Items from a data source
== Segment start ==
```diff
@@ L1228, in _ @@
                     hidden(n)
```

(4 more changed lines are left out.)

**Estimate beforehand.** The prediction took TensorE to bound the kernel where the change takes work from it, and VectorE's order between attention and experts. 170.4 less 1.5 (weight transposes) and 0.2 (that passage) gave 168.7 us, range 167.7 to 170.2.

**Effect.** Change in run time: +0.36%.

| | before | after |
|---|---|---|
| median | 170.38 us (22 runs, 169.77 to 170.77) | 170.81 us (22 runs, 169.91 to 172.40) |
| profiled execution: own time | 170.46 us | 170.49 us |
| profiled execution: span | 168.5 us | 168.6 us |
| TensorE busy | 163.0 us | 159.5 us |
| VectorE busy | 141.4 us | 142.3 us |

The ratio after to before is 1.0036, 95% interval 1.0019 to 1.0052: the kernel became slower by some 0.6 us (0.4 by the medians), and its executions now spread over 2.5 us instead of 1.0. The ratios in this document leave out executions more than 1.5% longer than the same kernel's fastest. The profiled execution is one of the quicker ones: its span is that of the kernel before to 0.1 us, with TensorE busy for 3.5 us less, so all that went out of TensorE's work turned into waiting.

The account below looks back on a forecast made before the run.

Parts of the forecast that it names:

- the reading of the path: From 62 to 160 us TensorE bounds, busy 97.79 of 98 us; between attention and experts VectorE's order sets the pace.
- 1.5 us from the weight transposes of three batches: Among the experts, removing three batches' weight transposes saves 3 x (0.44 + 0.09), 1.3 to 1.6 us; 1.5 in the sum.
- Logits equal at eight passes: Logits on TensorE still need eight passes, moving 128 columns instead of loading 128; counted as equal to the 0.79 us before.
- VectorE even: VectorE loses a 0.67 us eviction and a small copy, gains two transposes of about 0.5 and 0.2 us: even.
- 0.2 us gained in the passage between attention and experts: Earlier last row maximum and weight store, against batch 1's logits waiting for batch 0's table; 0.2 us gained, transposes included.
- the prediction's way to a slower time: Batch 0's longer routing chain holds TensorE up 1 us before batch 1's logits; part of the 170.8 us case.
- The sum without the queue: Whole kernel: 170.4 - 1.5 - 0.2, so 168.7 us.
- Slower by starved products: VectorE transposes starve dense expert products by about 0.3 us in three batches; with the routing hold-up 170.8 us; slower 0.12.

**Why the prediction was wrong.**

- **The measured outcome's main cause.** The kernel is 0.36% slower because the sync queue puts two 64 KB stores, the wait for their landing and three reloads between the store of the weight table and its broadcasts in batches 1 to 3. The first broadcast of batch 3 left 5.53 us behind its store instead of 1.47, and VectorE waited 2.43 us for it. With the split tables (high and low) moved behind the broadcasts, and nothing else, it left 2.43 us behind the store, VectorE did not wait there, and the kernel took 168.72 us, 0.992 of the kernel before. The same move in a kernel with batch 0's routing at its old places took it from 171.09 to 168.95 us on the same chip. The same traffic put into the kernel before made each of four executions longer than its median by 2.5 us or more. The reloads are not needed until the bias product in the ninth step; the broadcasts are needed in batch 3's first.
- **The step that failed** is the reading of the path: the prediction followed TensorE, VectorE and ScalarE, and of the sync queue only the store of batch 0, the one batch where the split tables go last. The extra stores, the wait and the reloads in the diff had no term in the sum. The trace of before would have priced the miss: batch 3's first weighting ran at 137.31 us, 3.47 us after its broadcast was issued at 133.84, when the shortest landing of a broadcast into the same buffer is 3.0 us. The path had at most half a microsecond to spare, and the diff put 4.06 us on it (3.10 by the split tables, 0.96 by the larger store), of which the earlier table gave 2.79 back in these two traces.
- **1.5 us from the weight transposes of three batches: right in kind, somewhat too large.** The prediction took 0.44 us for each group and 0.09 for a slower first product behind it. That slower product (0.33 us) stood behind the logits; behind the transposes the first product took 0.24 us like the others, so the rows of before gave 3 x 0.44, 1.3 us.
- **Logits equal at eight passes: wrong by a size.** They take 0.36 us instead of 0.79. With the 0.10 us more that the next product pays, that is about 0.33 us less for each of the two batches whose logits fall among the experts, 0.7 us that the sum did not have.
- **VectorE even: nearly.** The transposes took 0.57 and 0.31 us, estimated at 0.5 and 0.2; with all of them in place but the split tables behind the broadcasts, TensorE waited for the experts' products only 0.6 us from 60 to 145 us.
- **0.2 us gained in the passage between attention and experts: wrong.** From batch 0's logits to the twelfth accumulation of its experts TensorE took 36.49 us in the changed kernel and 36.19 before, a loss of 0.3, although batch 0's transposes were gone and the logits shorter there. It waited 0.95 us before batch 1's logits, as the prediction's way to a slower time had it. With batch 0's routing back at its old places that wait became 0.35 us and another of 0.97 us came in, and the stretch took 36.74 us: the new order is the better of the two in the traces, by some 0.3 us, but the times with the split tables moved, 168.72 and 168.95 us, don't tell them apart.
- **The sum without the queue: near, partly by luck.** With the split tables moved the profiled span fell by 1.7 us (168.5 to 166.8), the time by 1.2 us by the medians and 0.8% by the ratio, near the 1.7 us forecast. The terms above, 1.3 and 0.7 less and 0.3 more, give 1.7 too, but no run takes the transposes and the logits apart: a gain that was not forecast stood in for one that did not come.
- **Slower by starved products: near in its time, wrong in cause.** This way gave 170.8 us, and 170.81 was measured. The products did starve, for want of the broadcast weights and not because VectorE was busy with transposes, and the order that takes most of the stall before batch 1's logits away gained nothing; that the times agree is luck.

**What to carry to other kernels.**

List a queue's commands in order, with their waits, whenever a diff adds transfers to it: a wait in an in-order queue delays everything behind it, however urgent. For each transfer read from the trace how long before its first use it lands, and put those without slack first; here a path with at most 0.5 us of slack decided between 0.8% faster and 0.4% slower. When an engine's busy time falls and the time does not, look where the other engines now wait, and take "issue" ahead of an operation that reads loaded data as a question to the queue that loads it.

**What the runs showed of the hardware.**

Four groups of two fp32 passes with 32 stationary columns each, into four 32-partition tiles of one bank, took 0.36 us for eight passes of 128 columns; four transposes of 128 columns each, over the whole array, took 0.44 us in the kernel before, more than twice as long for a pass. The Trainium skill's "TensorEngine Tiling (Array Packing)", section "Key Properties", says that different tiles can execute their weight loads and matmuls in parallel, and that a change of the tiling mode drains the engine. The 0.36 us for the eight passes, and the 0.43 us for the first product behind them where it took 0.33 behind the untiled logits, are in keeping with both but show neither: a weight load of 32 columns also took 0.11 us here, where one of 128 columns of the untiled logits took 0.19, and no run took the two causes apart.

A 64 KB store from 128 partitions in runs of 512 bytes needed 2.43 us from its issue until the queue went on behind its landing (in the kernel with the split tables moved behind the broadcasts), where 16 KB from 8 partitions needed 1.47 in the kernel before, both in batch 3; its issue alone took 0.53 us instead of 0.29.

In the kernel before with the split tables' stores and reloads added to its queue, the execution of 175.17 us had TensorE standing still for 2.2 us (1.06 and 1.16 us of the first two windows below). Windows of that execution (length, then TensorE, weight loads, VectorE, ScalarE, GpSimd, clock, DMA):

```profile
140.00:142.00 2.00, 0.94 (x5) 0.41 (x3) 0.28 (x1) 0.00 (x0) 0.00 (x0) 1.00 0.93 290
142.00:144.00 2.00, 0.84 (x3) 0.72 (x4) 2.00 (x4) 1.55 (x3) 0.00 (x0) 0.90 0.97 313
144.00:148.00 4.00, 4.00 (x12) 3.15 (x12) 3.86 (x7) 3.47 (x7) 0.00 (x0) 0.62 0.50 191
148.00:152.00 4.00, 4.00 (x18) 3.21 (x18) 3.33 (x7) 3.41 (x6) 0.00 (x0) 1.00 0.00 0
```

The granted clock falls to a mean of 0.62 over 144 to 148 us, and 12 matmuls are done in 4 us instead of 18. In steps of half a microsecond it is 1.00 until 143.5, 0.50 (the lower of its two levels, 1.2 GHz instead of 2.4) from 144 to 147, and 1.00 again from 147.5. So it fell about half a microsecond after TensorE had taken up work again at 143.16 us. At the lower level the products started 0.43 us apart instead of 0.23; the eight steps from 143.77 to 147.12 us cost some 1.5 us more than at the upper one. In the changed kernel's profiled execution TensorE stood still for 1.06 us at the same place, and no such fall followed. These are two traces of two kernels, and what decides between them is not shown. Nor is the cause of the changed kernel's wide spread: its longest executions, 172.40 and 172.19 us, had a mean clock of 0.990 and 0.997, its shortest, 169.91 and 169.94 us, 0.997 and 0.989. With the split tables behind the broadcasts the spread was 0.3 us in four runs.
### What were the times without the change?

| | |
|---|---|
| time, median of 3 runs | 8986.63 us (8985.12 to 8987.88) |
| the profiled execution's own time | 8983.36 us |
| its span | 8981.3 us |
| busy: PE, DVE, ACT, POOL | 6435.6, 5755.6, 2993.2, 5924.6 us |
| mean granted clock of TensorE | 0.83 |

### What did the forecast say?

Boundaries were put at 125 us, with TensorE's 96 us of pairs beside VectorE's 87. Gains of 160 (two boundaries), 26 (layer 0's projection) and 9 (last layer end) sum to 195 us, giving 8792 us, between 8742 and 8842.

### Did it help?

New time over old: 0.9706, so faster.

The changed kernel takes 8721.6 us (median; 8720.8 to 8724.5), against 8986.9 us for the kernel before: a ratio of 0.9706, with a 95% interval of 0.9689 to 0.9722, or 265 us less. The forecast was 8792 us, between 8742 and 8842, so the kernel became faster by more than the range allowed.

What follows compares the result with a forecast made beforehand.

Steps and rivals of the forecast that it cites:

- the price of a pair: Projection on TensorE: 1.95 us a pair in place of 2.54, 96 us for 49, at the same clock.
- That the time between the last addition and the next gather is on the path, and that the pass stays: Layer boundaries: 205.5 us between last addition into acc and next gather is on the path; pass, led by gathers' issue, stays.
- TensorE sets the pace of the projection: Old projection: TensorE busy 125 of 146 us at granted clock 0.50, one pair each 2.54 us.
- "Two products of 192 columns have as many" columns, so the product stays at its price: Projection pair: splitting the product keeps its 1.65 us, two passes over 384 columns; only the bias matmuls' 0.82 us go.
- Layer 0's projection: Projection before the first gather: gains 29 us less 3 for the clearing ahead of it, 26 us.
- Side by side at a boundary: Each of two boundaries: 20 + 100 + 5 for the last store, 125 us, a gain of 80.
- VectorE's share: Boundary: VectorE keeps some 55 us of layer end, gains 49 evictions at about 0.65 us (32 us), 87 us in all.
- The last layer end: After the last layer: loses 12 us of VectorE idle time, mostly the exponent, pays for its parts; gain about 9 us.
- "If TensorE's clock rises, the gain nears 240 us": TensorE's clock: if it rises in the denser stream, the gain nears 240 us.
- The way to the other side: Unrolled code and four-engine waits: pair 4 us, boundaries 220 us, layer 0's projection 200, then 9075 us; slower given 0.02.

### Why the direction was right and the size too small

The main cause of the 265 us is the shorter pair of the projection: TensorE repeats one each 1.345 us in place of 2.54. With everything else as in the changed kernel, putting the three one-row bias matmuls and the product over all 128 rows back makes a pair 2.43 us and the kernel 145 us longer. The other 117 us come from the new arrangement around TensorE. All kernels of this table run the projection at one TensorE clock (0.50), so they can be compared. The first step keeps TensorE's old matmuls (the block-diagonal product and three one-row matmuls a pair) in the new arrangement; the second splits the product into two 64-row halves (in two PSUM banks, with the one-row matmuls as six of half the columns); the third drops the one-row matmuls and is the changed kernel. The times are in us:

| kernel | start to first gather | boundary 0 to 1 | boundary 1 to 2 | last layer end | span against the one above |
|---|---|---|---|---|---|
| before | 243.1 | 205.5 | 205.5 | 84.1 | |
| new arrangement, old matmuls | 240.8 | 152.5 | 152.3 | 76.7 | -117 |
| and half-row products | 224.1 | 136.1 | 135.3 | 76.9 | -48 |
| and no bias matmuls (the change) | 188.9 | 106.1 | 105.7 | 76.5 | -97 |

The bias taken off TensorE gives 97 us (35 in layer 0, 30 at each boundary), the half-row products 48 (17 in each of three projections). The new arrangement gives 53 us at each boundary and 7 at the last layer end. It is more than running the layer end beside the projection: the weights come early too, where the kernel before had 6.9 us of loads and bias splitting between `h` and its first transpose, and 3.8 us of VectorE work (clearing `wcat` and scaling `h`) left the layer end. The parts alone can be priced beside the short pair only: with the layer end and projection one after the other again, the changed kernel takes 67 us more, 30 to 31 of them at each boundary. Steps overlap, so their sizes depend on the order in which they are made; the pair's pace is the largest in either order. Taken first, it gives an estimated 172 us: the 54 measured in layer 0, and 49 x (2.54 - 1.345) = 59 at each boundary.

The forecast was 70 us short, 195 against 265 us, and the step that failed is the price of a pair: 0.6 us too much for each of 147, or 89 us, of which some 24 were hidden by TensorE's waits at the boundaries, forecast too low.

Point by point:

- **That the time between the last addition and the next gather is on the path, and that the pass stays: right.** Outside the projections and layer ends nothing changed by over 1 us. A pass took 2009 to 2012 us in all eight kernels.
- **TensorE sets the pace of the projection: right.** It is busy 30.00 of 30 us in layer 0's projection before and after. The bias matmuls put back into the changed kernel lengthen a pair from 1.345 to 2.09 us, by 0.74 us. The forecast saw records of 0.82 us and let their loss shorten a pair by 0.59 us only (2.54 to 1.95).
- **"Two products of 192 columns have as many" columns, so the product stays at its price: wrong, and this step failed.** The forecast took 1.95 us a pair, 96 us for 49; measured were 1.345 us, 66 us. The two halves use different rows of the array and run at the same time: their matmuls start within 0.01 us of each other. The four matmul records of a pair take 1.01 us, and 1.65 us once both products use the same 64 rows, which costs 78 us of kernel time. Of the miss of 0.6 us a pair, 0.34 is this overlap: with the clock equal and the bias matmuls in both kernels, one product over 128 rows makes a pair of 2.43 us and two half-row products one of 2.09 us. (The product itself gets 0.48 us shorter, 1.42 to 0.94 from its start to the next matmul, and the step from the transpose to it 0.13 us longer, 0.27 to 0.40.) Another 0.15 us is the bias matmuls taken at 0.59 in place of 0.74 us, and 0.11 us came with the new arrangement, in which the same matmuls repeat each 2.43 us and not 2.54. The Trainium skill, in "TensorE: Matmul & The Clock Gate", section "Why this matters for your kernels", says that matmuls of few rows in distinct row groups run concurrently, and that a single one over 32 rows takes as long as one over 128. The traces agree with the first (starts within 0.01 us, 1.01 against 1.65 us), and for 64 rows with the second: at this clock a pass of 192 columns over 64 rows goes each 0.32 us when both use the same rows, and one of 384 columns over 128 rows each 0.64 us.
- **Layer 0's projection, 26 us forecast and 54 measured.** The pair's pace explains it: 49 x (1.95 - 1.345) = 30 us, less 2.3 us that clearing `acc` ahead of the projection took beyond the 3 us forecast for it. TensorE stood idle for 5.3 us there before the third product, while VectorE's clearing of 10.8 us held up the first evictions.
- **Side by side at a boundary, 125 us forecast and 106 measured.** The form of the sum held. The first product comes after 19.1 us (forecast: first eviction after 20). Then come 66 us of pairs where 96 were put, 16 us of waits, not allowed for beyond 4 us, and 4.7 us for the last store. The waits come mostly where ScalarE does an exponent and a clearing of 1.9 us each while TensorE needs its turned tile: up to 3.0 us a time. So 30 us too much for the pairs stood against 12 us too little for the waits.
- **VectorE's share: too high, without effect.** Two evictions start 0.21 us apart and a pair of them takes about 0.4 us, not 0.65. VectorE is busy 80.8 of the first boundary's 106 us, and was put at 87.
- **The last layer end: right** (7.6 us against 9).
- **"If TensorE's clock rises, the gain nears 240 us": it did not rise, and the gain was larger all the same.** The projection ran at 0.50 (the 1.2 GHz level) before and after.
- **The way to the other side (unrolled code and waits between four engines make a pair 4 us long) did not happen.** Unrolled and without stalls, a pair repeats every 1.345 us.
== Segment end ==
WORK TO BE COMPLETED:
Which lines run from the one holding "- 0.2 us gained" through the one holding "- The sum without" in the records above? Repeat them exactly, both included, and nothing more.

TASK ANSWER:
- 0.2 us gained in the passage between attention and experts: Earlier last row maximum and weight store, against batch 1's logits waiting for batch 0's table; 0.2 us gained, transposes included.
- the prediction's way to a slower time: Batch 0's longer routing chain holds TensorE up 1 us before batch 1's logits; part of the 170.8 us case.
- The sum without the queue: Whole kernel: 170.4 - 1.5 - 0.2, so 168.7 us.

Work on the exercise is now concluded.